Grub2 Issues

Recently I upgraded my Fedora Linux workstation at home. I used a new command (at least for me) rpmconf after the upgrade that cleans up the .rpmsave (et. al.) configuration files. Somehow in this process, my grub installation was corrupted. How? I still don’t understand. In my attempt to recover grub, I found that documentation across the internet is mainly for grub version 0 (sometimes referred to as version 1) with recipes that don’t exactly work with Fedora’s grub version 2 implementation.

Upgrading Fedora –

I upgraded from Fedora 33 to 34. In the process, Grub corrupted. Nothing like being presented the grub > prompt with no menu entries and having to manually feed Grub to get the machine booted. This is my journey for recovering Grub2 on F34.

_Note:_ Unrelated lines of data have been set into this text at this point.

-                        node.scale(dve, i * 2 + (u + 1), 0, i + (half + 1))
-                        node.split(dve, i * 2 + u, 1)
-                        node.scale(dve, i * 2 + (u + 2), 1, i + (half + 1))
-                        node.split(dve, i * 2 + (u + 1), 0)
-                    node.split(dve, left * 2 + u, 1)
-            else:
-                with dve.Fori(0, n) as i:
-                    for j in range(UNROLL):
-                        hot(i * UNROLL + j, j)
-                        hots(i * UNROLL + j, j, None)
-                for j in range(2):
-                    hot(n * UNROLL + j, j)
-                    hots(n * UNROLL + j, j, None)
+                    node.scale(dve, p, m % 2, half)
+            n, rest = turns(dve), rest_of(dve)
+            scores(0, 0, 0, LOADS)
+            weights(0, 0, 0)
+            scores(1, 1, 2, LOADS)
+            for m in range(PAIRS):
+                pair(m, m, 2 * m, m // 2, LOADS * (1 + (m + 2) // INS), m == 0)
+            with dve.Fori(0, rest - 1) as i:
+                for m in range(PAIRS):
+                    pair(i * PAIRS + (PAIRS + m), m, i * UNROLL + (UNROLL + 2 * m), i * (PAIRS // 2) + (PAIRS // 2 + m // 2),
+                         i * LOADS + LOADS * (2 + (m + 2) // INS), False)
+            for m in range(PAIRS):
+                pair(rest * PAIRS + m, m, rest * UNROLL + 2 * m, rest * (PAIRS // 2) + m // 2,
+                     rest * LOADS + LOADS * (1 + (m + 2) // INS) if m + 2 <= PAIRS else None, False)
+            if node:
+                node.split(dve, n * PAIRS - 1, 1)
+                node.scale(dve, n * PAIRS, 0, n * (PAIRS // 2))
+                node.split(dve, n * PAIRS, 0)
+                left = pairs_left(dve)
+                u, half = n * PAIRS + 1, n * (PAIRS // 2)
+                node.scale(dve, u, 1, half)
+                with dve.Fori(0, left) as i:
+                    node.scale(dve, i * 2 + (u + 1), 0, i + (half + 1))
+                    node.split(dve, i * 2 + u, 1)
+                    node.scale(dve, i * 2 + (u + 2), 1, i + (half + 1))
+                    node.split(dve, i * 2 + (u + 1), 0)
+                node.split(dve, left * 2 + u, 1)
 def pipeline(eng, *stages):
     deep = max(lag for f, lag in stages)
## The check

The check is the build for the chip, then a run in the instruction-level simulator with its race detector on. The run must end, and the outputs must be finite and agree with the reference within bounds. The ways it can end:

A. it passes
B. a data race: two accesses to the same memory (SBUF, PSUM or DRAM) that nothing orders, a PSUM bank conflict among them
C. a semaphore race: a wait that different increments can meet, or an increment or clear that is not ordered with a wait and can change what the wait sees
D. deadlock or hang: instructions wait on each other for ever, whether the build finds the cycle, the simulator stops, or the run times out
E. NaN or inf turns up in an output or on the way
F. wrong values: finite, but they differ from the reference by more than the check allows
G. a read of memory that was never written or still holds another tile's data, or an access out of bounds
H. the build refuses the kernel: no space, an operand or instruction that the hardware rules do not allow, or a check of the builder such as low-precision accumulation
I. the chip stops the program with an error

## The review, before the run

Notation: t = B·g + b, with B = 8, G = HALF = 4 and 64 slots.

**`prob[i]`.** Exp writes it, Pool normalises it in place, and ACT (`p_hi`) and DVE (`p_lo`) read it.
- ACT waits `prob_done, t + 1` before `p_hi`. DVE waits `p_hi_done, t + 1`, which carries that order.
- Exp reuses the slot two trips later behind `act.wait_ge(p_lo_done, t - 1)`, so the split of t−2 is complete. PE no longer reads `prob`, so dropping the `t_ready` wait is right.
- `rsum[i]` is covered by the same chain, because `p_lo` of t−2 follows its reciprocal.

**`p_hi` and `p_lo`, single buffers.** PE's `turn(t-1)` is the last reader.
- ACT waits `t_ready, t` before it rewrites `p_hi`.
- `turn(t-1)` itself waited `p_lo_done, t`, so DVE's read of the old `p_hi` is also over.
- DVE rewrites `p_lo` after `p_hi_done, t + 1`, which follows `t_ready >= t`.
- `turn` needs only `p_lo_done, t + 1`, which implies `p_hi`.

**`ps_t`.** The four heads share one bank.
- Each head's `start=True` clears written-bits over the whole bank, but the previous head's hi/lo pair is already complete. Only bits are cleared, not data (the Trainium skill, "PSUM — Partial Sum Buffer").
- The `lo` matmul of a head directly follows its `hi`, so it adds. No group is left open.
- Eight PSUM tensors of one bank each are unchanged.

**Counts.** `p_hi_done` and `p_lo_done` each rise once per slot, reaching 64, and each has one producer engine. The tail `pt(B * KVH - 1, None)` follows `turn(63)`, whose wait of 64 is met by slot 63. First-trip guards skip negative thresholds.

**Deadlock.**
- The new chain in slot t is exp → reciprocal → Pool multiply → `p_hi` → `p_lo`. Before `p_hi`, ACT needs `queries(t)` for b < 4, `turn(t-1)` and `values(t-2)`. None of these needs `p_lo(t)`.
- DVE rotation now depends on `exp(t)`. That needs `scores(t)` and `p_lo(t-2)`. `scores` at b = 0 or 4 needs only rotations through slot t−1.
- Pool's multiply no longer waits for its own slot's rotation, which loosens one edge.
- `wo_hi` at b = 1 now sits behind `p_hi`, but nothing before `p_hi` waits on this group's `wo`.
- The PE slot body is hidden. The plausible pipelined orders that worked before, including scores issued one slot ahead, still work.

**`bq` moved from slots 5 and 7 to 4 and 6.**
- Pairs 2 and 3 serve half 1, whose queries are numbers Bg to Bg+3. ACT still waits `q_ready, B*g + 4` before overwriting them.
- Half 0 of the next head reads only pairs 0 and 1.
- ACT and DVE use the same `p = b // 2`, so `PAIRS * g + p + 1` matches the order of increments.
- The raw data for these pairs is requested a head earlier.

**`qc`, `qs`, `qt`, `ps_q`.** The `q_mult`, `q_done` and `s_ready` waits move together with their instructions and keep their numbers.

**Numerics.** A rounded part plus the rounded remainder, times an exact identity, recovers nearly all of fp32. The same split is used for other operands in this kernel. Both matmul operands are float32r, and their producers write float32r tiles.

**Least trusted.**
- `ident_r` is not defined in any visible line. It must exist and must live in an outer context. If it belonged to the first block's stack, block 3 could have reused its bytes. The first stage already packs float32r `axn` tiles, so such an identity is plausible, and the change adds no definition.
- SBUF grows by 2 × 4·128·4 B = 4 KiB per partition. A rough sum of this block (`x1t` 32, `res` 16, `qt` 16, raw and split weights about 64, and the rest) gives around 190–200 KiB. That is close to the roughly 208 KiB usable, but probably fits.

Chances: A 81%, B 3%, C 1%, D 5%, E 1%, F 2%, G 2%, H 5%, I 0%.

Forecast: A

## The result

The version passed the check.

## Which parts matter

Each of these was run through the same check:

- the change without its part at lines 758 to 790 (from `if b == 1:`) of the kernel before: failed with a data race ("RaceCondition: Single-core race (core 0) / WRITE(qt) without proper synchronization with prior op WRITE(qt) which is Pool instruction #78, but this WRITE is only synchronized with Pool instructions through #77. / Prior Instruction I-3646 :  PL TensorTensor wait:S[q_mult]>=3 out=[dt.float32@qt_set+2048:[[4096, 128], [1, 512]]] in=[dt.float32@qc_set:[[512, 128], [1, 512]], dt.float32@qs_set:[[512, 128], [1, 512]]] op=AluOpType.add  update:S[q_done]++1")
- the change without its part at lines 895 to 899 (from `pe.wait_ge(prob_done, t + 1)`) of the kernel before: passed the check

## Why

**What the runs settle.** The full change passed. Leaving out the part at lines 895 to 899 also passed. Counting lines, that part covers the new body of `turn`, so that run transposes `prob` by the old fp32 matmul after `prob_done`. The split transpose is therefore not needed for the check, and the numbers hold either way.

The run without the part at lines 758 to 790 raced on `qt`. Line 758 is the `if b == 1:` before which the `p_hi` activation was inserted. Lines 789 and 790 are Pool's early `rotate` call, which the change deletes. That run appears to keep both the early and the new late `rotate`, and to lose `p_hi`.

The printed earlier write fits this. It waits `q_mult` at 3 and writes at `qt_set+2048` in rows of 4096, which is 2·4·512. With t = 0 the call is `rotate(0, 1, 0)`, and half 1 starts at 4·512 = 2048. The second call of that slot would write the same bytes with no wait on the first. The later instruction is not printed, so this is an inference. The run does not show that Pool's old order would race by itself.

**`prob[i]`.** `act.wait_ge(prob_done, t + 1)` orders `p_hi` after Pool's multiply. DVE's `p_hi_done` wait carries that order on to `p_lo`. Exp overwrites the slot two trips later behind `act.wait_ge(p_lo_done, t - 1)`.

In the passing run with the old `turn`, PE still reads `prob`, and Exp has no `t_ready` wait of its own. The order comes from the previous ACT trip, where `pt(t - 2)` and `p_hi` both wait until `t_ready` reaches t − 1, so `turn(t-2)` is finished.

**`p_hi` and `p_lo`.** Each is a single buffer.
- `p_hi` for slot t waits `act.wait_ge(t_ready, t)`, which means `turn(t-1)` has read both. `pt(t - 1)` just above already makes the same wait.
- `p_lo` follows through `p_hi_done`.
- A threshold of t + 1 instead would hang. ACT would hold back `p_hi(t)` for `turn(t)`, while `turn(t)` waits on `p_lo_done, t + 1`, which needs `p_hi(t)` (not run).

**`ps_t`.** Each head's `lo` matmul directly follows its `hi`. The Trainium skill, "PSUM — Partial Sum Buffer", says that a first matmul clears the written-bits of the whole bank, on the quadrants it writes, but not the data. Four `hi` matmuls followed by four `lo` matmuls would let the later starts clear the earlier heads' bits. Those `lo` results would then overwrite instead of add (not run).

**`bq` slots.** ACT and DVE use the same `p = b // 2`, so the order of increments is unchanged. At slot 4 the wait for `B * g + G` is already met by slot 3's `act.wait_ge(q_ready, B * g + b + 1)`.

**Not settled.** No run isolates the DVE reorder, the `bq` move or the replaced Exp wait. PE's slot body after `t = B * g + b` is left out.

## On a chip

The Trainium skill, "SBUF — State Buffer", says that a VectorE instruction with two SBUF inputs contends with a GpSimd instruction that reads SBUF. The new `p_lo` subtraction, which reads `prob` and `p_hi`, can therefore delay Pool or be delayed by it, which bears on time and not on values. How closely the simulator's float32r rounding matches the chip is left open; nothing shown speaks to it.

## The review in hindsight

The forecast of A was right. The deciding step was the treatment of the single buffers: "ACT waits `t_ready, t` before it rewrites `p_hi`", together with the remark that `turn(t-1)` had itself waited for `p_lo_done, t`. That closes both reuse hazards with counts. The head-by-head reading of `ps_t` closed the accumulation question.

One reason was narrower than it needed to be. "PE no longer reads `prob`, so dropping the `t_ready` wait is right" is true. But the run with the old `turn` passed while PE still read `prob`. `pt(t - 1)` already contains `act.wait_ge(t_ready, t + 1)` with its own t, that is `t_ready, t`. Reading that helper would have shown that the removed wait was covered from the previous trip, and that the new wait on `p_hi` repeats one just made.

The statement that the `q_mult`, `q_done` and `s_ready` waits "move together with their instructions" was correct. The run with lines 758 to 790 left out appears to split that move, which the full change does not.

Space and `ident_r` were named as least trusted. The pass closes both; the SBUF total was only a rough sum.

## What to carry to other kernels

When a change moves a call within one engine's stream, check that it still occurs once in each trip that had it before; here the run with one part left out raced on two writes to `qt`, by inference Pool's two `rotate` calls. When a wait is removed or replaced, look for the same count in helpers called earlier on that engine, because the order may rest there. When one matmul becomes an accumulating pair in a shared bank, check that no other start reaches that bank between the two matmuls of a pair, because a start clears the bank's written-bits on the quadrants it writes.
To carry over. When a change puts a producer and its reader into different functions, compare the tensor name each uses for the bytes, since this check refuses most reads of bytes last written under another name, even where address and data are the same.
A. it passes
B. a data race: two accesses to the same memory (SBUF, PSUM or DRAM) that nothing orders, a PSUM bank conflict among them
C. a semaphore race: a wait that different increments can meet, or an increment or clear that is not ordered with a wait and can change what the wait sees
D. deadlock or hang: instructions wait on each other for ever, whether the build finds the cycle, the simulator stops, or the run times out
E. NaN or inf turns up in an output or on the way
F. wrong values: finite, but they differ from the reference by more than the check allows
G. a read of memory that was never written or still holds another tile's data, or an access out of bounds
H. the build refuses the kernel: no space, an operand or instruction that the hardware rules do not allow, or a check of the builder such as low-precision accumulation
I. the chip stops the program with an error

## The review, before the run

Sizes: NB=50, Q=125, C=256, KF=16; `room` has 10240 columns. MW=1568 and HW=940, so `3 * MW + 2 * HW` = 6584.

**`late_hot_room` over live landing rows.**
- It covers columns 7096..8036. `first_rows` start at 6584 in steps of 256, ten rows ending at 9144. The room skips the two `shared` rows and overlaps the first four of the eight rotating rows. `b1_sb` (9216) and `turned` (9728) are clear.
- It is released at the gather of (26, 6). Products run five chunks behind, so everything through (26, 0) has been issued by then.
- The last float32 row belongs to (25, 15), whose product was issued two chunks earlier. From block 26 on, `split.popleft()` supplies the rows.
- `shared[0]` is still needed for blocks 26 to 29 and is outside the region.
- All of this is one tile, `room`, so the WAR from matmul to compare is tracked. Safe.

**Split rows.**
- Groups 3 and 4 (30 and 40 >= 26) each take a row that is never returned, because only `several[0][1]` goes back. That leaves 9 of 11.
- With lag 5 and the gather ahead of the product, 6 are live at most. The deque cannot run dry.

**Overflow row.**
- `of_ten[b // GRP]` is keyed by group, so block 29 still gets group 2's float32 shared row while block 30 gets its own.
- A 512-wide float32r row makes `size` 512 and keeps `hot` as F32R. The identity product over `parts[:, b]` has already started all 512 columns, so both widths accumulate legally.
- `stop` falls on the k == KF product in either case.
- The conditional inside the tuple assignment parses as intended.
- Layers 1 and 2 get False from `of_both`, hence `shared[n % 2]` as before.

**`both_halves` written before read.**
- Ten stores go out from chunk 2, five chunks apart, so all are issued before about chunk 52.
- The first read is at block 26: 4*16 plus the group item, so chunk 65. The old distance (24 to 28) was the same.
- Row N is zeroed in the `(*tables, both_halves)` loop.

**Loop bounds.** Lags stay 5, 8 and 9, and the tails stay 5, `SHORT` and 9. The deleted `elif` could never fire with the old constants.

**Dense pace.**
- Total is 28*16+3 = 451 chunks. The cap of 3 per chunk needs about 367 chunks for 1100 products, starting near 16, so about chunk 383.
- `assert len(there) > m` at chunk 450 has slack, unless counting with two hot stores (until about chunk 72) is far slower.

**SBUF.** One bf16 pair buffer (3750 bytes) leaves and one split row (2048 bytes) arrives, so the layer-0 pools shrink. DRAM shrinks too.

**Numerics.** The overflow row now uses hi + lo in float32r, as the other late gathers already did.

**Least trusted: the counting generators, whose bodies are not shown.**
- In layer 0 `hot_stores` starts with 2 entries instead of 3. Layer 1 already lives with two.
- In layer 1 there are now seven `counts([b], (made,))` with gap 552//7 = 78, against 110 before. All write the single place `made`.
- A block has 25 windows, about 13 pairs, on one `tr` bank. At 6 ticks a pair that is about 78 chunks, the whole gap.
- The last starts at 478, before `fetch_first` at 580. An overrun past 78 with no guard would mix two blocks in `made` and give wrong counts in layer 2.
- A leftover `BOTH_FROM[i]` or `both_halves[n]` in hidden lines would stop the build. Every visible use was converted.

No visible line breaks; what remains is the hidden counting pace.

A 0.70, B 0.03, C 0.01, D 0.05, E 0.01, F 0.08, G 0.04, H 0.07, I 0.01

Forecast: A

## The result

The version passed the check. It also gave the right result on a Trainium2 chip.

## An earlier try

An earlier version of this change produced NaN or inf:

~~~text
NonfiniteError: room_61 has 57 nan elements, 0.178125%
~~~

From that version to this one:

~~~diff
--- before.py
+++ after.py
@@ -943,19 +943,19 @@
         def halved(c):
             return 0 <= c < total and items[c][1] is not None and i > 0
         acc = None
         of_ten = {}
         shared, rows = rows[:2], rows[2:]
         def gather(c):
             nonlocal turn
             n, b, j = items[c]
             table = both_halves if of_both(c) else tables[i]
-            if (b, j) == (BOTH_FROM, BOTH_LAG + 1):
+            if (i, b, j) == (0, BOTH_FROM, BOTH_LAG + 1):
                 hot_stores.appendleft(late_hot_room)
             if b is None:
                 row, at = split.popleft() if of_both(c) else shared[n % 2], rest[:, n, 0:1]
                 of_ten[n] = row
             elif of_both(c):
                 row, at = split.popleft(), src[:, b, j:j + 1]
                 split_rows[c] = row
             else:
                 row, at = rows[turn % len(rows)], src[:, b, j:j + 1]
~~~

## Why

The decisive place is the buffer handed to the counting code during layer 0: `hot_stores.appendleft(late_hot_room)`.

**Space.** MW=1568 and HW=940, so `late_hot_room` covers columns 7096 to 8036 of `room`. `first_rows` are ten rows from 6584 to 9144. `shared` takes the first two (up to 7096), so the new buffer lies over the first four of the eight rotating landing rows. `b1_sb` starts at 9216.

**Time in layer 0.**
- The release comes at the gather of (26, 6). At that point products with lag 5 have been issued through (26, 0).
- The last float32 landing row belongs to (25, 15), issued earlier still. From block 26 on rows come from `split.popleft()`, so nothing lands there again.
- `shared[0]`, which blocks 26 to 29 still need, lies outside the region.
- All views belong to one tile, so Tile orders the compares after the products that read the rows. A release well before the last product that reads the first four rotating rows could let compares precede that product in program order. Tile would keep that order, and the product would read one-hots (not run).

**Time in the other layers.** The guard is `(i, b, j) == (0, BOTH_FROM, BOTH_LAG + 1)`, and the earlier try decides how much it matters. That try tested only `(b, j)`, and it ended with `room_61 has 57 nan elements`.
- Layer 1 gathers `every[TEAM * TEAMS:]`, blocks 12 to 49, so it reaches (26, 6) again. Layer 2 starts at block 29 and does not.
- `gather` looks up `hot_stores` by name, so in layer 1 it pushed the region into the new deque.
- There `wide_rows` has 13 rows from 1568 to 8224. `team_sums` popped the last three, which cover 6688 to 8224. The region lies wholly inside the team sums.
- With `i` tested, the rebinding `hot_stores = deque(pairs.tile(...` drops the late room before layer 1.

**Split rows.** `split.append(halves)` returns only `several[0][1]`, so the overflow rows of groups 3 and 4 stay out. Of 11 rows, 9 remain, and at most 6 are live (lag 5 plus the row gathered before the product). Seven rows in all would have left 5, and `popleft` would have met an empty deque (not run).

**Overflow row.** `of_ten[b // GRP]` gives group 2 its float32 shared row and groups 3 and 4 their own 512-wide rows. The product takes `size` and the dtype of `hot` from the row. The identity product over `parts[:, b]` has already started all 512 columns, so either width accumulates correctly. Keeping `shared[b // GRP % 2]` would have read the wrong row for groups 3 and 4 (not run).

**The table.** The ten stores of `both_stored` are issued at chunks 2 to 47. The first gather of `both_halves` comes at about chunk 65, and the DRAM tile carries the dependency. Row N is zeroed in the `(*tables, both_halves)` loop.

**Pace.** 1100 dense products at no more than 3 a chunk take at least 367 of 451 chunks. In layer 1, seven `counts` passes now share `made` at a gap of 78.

As background, I have used Fedora for more than two decades. I’ve used other distros, but always come back to Fedora; likely due to my familiarity and the fact that in my work, we use RHEL.

Historically on open source systems (i.e. flavors of UNIX and Linux), upgrading the OS always had issues that would ultimately lead to a fresh installation. You took more time ferret out issues and resolve them than to wipe the slate clean and start fresh configurng accordingly.

I'm a proponent for administrating a network of open systems through the management of the OS configuration globally and deal with exeptions on a case by case basis as it relates to the services hosted on that particular host.

Either way, it requires definition and consistent deployment to make it work over the enterprise. It benefits not only in deployment but in rapid recovery and not if, but when recovery is needed.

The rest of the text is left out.